Агвара нахмурил брови. Его черные глаза метали искры.
– Чиприано никогда ее не получит! – воскликнул он со злобой.
– А как вы воспрепятствуете этому, дружок? – спросил искуситель. – Что вы предпримете, если они действительно расположены друг к другу? Ведь вы знаете, что ее отец – не только бледнолицый, но и гринго. Он заражен всеми расовыми предрассудками, которых не знаем мы, парагвайцы: мы ведь сами люди полуиндейской крови, чем и гордимся. Но он никогда не согласится отдать свою дочь краснокожему, сделать ее какой-то «скау», как он презрительно называет женщин вашего племени. Нет, он не отдал бы дочь даже самому могущественному кацику во всем Чако. Скорее он убил бы ее своими руками!
– Неужели? – побледнел Агвара.
– Безусловно, – подхватил Вальдец. – Останется ли этот человек под вашей защитой или вернется в Парагвай – сеньоёриты вам все равно не видать! Есть только один выход, чтоб она не стала женой Чиприано…
– Какой? – нетерпеливо прервал его индеец.
– Разлучить их. Мы захватим отца, мать и Чиприано, а вашу красотку мы оставим здесь.
– Но как же это сделать?
– Вы хотите сказать – как это сделать, чтобы не выдать вашего участия? – прошептал Вальдец.
– Да. Знайте, сеньор Руфино, что хотя я теперь вождь племени, но старики все-таки очень сильны… Если я обижу друга моего покойного отца, они могут мне навредить. Я не свободен, у меня связаны руки.
– Каррамба!

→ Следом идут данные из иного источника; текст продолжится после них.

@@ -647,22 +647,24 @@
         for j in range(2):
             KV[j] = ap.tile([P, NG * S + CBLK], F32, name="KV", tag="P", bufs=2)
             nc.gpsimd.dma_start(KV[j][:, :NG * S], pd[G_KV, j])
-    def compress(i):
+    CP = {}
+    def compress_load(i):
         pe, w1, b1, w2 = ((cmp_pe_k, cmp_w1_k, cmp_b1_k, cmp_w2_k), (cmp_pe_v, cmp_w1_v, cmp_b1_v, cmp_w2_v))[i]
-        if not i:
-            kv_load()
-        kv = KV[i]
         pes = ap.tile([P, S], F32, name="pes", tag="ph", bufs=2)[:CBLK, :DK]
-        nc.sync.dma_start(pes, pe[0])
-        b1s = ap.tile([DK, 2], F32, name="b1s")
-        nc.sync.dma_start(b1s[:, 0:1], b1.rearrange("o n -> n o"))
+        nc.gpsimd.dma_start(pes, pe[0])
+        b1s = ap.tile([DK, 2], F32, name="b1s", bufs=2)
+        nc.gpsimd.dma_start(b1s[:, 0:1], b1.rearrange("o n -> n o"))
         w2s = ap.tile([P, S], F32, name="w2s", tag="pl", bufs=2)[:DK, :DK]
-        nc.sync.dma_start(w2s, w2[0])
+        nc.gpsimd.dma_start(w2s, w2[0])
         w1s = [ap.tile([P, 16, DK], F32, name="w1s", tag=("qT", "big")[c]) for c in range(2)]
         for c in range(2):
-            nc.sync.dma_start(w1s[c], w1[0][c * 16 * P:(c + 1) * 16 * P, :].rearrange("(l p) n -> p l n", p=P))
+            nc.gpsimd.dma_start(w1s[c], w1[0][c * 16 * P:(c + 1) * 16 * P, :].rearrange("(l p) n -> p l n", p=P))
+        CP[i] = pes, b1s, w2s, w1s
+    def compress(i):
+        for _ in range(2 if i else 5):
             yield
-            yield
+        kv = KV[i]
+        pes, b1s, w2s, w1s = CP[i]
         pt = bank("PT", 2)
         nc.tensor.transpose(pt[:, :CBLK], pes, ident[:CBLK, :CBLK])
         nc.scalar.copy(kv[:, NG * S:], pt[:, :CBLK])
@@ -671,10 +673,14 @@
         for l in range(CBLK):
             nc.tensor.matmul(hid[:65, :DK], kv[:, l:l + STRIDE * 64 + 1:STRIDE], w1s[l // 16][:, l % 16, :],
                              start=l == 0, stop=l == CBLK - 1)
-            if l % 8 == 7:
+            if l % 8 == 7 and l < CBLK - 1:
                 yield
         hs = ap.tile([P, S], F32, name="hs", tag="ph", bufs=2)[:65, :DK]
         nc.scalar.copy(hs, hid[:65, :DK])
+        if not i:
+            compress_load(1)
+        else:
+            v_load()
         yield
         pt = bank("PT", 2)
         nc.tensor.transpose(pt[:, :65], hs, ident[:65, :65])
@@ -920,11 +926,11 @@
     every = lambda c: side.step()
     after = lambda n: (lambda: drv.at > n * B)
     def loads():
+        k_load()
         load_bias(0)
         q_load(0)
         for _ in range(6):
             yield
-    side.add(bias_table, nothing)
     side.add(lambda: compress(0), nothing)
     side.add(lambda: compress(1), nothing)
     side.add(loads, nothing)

Действовать вам вовсе и не нужно. Держитесь в стороне, но не мешайте нам. Все устроится очень просто. Мне нужно только ваше согласие. Не будьте для этого овечьего стада таким же заботливым пастухом, как ваш покойный отец. Позвольте натравить на него стаю парагвайских волков, и, ручаюсь, ярочка останется цела и невредима. Когда мы уйдем, явитесь вы со своими индейцами. «Защищать» старого барана будет поздно, но кто помешает вам подобрать блеющую овечку, спасти ее и доставить в безопасное место? Вы запрете ее, сеньор Агвара, в свое собственное тольдо, и никто не посмеет требовать у вас отчета в ваших поступках. Согласны?